Вообще училище было замечательное. Я считаю, что оно мне больше дало, чем консерватория. Может потому, что по возрасту важнее было училище. Консерватория что дала? Свободу в первую очередь. Ведь самое главное, за что я благодарен Владимиру Георгиевичу Фере – я не чувствовал насилия: «Вот так, а не иначе пиши». В этом я тоже вижу скрытые проявления определенной смелости в те годы, потому что при всем своем консерватизме, он ученикам предлагал делать многое самостоятельно. Я писал у него, помню, такую «a la Хиндемит», конструктивистскую сонату виолончельную. Так он не то, чтобы одобрял ее, но как бы и не запрещал. Потом, как вы знаете, в консерватории была замечательная фонотека – форменное открытие для очень многих студентов. Вот там уж я наслушался!

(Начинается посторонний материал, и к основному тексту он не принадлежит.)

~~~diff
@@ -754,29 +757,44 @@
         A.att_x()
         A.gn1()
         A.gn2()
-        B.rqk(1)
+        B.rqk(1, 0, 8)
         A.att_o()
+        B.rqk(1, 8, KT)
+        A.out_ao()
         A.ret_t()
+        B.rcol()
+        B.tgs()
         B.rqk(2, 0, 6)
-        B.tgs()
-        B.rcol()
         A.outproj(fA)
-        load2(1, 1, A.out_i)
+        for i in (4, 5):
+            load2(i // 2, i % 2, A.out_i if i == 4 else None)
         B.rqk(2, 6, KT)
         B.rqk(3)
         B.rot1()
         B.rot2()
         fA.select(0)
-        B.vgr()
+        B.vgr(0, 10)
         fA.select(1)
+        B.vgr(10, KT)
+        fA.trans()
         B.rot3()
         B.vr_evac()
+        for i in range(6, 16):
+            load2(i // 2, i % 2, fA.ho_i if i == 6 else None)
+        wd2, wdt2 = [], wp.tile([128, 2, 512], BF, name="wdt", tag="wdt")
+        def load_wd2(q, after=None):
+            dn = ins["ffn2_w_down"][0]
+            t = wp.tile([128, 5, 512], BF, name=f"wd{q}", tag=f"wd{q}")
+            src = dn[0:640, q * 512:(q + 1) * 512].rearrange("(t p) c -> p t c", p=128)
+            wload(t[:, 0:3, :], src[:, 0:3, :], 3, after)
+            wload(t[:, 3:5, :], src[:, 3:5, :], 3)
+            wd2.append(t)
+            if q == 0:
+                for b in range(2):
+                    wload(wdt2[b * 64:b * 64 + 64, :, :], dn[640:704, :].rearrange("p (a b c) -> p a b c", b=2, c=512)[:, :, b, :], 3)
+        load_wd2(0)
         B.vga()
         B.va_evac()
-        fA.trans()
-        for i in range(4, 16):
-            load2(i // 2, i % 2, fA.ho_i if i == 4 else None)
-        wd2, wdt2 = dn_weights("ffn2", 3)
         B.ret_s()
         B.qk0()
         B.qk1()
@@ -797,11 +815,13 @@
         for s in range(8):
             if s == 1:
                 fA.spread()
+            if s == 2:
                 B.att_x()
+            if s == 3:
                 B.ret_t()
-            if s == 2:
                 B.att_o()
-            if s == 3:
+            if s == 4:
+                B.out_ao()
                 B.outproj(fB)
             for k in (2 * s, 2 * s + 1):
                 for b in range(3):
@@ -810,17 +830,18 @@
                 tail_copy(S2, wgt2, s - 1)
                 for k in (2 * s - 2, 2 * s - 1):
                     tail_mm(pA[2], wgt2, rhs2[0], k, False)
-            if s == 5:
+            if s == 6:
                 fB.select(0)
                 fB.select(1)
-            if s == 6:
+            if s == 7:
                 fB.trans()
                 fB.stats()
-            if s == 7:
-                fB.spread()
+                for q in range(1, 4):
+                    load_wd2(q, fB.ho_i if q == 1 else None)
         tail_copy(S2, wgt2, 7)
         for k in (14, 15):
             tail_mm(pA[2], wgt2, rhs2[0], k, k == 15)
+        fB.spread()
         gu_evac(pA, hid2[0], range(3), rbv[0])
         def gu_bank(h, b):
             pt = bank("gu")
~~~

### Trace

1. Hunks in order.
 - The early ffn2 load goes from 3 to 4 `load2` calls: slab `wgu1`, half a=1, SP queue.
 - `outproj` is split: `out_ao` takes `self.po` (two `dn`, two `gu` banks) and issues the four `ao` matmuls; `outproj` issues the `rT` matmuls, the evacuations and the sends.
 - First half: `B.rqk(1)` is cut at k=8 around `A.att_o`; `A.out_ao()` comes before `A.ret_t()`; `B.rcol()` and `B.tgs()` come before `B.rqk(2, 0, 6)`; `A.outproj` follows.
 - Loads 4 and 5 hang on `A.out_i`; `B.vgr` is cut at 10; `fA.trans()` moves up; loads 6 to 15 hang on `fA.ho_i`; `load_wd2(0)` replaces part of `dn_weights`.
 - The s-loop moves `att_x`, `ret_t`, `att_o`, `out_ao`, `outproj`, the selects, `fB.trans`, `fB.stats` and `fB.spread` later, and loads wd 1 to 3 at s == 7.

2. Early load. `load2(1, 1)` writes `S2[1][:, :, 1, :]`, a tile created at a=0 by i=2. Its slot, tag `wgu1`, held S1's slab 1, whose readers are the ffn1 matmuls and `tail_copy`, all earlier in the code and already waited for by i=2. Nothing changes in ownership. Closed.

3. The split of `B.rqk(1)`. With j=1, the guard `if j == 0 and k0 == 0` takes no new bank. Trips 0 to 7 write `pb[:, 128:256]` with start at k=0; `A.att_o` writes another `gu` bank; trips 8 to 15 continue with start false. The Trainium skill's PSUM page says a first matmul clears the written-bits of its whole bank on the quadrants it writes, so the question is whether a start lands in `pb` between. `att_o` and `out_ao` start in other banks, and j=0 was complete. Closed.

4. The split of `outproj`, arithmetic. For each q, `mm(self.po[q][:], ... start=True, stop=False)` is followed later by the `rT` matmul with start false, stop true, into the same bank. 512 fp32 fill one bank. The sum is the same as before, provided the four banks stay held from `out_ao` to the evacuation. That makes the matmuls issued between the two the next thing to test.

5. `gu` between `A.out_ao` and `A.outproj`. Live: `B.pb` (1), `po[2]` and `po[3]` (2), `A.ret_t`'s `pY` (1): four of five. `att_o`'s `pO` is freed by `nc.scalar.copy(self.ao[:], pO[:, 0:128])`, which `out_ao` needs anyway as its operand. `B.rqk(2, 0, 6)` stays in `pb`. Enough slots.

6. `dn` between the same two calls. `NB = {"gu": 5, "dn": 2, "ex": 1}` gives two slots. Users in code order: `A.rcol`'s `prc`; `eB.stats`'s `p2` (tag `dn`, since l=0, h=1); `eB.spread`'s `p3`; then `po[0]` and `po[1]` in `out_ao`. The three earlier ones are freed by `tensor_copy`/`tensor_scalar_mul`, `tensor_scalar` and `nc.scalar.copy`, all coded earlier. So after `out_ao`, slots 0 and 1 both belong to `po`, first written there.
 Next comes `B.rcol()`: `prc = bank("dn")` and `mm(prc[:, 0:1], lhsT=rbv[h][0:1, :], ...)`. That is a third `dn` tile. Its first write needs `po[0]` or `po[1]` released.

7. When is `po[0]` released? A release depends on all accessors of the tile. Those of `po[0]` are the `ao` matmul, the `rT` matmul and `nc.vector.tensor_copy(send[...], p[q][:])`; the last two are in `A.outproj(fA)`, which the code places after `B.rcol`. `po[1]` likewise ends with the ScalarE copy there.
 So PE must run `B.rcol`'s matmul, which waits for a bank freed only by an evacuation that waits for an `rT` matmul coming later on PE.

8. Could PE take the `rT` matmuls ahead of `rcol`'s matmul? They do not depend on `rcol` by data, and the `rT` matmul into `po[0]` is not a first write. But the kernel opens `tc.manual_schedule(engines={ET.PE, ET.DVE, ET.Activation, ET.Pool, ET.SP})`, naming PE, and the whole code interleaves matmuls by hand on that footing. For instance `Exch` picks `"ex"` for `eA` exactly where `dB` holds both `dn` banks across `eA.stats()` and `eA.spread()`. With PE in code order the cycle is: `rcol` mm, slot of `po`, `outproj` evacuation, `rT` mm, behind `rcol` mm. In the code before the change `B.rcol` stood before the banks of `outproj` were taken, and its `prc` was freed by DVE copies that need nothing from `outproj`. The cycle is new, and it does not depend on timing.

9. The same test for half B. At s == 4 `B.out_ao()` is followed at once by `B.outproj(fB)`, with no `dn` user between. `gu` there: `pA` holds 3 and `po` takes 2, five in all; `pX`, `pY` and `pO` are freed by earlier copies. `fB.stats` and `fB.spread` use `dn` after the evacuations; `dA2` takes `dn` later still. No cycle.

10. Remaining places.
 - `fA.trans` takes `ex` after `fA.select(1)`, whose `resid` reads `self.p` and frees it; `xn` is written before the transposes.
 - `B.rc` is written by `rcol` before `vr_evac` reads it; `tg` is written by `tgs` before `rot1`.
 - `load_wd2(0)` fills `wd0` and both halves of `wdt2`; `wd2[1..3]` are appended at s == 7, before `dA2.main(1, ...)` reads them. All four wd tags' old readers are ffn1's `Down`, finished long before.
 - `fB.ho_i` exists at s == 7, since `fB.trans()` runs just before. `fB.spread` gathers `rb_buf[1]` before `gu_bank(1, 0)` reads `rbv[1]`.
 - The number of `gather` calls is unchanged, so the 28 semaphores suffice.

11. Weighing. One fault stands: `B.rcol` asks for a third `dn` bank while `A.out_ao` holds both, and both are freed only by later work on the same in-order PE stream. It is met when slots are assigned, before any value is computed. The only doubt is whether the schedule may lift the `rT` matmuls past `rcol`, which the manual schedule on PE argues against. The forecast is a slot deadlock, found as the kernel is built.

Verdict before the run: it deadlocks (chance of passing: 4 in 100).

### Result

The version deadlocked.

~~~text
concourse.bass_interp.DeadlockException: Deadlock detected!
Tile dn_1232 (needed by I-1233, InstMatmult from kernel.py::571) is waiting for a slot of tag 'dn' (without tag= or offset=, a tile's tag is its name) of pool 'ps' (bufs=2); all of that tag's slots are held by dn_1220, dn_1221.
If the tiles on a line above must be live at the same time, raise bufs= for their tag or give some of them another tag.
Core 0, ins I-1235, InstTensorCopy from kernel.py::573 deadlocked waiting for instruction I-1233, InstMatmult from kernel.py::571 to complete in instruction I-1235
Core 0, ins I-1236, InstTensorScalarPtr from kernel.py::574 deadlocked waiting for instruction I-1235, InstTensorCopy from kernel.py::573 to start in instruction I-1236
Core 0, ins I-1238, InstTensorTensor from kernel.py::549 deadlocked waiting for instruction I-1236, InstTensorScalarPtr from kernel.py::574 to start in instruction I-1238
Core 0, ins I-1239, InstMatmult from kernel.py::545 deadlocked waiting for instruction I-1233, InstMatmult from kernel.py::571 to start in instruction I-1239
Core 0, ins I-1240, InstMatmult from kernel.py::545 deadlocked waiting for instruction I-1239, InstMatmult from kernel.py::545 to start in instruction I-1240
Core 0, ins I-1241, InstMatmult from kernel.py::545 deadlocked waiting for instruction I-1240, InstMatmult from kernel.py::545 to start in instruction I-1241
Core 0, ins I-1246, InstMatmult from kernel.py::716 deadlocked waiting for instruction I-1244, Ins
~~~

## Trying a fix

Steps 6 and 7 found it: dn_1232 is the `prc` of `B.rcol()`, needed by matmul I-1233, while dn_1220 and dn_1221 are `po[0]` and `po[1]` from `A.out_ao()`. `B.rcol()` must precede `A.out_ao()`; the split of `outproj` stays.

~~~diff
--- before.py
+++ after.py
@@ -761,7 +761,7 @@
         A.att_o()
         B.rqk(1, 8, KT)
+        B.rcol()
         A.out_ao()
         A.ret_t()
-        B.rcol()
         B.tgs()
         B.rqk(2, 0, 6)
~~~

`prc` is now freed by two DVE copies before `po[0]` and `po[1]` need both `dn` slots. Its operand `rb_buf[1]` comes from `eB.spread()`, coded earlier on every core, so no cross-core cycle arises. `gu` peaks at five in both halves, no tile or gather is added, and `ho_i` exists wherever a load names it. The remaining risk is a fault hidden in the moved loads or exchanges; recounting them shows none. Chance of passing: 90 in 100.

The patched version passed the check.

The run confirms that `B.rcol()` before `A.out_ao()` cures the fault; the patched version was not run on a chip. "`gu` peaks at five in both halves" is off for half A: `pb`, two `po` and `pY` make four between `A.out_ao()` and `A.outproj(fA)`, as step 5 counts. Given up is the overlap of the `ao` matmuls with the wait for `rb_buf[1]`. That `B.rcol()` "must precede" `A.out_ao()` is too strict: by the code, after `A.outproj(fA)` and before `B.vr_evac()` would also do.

– А кто преподавал вам фортепиано?
– По фортепиано я первый год учился (или даже меньше того) у Фишмана – гениального музыканта, но не удержался в его классе.
– Почему?
– Наверное, я был очень легкомысленный, а он же гений абсолютный (даже такие, знаете, бетховенские растрепанные волосы). Я к нему прихожу с первой фугой из ХТК, что-то там «ковыряю», а он говорит: «Встань! – сам сел за инструмент, – Слушай!» Ну, я сразу понял, что никогда так не сыграю. По-моему, он играл не хуже Рихтера. И к тому же давал какие-то совершенно зверские упражнения, которые я просто не вынес…
Потом я учился у Леонилы Петровны Просыпаловой. С ней у меня были сердечные отношения, и они сохранились до сих пор.
– Скажите, пожалуйста, училищные опусы все пропали?
– Нет, кое-что осталось. В частности, сохранилась «Скрипичная соната» – сочинение, с которым я кончал музыкальное училище.